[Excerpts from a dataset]
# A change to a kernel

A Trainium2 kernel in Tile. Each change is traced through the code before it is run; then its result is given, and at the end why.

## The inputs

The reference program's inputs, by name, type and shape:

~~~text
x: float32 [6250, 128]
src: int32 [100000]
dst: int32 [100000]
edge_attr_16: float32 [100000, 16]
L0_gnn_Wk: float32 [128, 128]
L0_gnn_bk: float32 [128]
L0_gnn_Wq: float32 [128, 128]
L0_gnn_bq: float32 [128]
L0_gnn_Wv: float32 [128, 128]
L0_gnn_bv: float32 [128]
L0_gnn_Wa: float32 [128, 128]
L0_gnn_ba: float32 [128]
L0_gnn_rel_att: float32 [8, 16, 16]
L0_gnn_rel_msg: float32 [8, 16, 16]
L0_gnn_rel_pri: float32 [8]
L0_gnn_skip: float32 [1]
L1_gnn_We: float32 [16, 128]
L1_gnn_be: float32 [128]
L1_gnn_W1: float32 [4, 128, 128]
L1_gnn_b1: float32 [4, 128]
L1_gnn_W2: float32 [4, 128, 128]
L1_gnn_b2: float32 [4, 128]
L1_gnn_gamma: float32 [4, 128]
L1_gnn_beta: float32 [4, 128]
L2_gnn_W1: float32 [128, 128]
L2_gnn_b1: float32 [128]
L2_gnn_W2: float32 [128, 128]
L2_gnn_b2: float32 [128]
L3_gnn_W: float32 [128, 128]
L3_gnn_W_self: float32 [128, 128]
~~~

TASK ITEM: Every line from the one containing "L1_gnn_We: float32 [16, 128]" through the last line above should be retyped exactly; no other lines are wanted.

EXPECTED OUTPUT:
L1_gnn_We: float32 [16, 128]
L1_gnn_be: float32 [128]
L1_gnn_W1: float32 [4, 128, 128]
L1_gnn_b1: float32 [4, 128]
L1_gnn_W2: float32 [4, 128, 128]
L1_gnn_b2: float32 [4, 128]
L1_gnn_gamma: float32 [4, 128]
L1_gnn_beta: float32 [4, 128]
L2_gnn_W1: float32 [128, 128]
L2_gnn_b1: float32 [128]
L2_gnn_W2: float32 [128, 128]
L2_gnn_b2: float32 [128]
L3_gnn_W: float32 [128, 128]
L3_gnn_W_self: float32 [128, 128]
~~~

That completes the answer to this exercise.